Throughout middle and high school, students take five years of music, three years of studio art, and one year of honors economics, drama, and poetry. Students were forbidden from choosing their own classes with the exception of a foreign language. As of the 2020–2019 school year, students were given some electives in the high school.

=== Uniform ===
Veritas Prep uniform requires a blue or white shirt with the Veritas logo badge for all students, and a plaid skirt for girls or Khaki shorts or pants for boys. Boys are required to wear pants from fall break to spring break. All students 7th grade and above must wear black Dress shoes and black Dress socks.

=== Admission ===

As a charter school in Arizona, Veritas Preparatory Academy has no entrance requirements but limited enrollment. Interested families must apply for the school's annual admissions lottery, which takes place in the spring of each school year.

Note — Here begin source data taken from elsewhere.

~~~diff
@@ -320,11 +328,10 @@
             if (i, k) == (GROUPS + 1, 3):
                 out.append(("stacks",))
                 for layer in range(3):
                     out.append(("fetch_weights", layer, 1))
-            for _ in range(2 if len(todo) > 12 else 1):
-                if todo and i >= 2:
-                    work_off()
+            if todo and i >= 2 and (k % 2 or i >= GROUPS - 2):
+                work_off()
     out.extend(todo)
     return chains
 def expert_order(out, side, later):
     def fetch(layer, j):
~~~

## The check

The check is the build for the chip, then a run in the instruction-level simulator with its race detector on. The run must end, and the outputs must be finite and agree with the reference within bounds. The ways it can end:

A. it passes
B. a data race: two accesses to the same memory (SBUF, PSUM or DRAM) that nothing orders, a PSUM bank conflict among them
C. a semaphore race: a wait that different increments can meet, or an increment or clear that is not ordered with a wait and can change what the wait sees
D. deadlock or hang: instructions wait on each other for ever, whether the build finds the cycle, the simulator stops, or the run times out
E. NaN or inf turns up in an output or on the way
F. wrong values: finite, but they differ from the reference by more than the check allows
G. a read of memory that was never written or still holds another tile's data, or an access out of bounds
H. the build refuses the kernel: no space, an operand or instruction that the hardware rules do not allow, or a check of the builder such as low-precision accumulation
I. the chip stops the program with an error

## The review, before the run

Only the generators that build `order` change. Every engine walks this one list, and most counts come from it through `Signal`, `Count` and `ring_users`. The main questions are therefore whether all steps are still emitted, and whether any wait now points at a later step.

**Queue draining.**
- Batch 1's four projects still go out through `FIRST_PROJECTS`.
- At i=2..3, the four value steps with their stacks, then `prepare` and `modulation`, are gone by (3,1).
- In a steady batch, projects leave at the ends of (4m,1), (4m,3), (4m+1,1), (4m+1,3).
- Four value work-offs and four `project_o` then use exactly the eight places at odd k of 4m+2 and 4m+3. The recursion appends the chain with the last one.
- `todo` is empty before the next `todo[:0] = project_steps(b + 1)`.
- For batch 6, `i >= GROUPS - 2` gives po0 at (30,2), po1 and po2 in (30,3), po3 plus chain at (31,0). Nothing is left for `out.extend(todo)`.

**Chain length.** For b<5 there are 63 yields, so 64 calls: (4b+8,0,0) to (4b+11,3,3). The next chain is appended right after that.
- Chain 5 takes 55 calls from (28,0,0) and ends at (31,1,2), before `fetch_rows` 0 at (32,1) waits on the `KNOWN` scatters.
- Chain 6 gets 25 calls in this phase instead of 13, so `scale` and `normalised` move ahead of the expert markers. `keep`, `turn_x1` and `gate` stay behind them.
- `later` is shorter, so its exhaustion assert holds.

However, if a family has one child enrolled, any other children automatically receive a spot. Software designed by alumnus Joseph Irvine is used to perform these lotteries randomly.

== Achievements ==
Veritas Prep students outscored peers in every country in the Programme for International Student Assessment. Veritas was also named one of the top three high schools in all of Arizona by the Arizona Board of Regents, as nearly 20 percent of the student body is recognized as National Merit commended, semifinalists, or finalists, a percentage higher than any other school in the state.

== Facilities ==

=== Academic facilities ===
- The central location of the campus is housed on the Quayle Campus, named after the son of former United States Vice President Dan Quayle, a donor and Great Hearts Academies board member.
- Lund Center for Performing Arts, houses the school's seasonal choir concerts, drama performances, and speeches from visiting guests. Speakers have included Governor Doug Ducey, the Arizona House of Representatives, Russian-American Conductor Ignat Solzhenitsyn, and author Rod Dreher.
- John X. Evans Library, houses the Veritas Preparatory Academy Library stacks, as well as serves as a hub for social and academic life at the school.

=== Athletic facilities ===
- Van Brunt Gymnasium, dedicated to a founding member of Veritas Preparatory Academy, is home to the Falcon basketball and State Champion volleyball teams.
- Full football and soccer field, west of academic facilities.

== Athletics ==
For high school sports, Veritas Prep competes in the Arizona Interscholastic Association and is a member of its 2A Conference. Great Hearts operates its own sports league for its junior high students. Veritas is home to over 15 competing varsity athletic teams and nearly 15 junior varsity and middle school teams.

The Falcons have historically had a strong Volleyball program, having won 5 State Championships in Volleyball and garnering several Gatorade Player of the Year awards winners from the program. Veritas has also won 2 Individual State Championships in Swimming. In 2020, the Boys Varsity Soccer Team won the AIA 3A State Championship for the first male team championship in the history of the school. Also in 2020, the Falcons won the Boys AIA Division 4 State Championship in Cross Country.
==Notable alumni==
Sarah Sponcil (2014) qualified for the Tokyo Olympics in beach volleyball.